毎年、鹿児島県内の各地で活躍する人材を輩出する「本気の地域づくりプロデューサー養成講座」。
この講座の受講生たちに、定期的にインタビューをして、受講生が年々変化していく様子を応援しようという本企画。
今回のゲストは、鹿児島県庁の職員として働く池田康朗さんです。
中編では、佐賀県庁に出向した際に経験したことや感じたことを中心にお話を伺います。
<聞き手=森満 誠也(KagoshimaBase編集者)>
佐賀県庁への出向
さが創生推進課に配属された
鹿児島県庁に入って最初の異動が佐賀県庁への出向だったわけですが、もともと希望していたんですか?

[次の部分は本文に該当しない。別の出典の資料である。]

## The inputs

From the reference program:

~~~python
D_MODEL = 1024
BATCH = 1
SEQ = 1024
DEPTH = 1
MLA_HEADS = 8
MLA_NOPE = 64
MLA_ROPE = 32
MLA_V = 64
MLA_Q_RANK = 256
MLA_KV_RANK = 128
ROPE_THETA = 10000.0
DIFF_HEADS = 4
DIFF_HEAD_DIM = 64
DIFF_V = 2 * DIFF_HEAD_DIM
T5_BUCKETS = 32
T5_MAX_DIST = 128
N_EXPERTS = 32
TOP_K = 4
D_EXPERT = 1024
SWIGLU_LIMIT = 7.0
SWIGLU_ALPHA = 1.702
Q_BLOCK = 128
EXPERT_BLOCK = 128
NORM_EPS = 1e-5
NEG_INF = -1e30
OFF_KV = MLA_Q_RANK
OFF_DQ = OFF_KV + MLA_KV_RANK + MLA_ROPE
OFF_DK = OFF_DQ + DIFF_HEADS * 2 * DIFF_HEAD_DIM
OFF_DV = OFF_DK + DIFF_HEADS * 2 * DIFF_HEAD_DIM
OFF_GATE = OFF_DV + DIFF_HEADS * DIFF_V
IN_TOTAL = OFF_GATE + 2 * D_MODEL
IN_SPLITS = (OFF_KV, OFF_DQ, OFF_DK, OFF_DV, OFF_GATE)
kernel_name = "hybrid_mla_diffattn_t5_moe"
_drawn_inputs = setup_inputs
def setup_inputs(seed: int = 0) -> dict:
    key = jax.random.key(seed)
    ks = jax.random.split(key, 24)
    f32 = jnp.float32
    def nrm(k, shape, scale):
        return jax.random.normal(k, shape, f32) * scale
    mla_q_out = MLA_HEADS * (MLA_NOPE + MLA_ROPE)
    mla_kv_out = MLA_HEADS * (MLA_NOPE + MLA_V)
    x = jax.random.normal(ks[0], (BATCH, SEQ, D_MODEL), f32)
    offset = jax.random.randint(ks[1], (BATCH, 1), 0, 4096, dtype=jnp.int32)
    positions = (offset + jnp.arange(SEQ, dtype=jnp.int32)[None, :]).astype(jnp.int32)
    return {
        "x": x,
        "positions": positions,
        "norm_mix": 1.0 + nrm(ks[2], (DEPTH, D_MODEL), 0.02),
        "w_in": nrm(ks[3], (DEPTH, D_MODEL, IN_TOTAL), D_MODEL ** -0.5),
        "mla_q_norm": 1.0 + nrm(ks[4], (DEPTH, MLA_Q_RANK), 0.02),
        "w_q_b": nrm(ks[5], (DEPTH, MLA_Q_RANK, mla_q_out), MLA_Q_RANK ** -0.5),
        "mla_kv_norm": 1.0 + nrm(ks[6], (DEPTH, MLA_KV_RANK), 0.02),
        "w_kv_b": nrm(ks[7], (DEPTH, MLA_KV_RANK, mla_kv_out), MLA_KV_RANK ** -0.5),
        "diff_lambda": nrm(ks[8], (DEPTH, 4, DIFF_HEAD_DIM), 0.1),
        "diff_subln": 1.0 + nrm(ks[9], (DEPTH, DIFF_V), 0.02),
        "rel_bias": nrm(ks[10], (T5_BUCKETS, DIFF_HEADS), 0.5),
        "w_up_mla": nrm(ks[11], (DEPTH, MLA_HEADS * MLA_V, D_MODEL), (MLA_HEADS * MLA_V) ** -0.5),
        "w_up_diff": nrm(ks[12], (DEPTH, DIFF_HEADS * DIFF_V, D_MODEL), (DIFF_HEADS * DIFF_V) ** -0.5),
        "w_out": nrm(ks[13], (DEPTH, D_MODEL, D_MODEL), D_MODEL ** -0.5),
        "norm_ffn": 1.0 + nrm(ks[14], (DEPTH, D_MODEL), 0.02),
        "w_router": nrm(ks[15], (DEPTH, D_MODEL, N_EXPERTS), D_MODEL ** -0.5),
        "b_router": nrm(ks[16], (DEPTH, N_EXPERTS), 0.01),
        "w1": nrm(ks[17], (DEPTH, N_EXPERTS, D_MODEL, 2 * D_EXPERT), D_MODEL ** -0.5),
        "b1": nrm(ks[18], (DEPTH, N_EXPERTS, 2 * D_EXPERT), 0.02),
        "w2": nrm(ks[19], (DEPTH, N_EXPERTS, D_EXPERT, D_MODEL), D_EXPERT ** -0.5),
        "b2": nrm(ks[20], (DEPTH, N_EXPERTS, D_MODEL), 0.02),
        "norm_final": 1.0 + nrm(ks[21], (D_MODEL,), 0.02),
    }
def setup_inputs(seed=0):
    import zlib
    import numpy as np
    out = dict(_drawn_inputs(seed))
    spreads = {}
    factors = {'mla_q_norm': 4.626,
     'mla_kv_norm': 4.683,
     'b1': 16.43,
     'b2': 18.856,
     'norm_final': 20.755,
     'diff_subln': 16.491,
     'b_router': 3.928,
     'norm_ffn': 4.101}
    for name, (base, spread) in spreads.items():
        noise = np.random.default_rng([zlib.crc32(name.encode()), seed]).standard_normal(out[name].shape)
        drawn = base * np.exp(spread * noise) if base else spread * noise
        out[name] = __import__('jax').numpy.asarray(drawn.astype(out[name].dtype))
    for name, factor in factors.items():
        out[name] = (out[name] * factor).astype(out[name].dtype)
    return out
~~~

当時は鹿児島県庁に入ったばかりだったので、正直に言うと、希望はしてなかったですね。笑
将来的に、鹿児島県外に出てみたいなとは思ってましたが、まさか一発目の異動で出向するとは思ってなかったです。
佐賀県庁ではどんな仕事を?
さが創生推進課という部署で、地方創生の分野についての仕事をしてました。
地方創生の部署で仕事をしたことがないので、働き方が具体的にイメージできないんですが、そもそも職員は何人ぐらいの部署なんですか?
さが創生推進課は係が複数あって、僕が在籍してた係は職員が係長含め6名、非常勤専門職員が3名、計9名の部署でしたね。
僕の配属先は、県内の地域に入り込んで課題を解決する、いわゆる実働部隊だったんですよ。
係員で8人…係としては少なくない印象ですが、県内全域を動き回るんですよね?
そうです。
この人数で成り立ってたのは、佐賀県の地理が要因だと思います。
というのも、佐賀県ってかなりコンパクトな立地で。
高速道路を使えば、佐賀県庁から約1時間半で県内の一番遠い町まで行ける。
30分もあれば、10市町ぐらいは行くことができるコンパクトさなんです。
とにかく走り回った2年間だった
なるほど!
二つの半島に分かれてる鹿児島県では、ちょっと考えられないですね。。
地方創生の分野って内容が幅広いイメージですけど、具体的な仕事内容を聞いてもいいですか?
仕事は幅広かったですね。
地方創生に関する補助金の業務をしたり、地域住民の集まりで佐賀県に関する話をしたり。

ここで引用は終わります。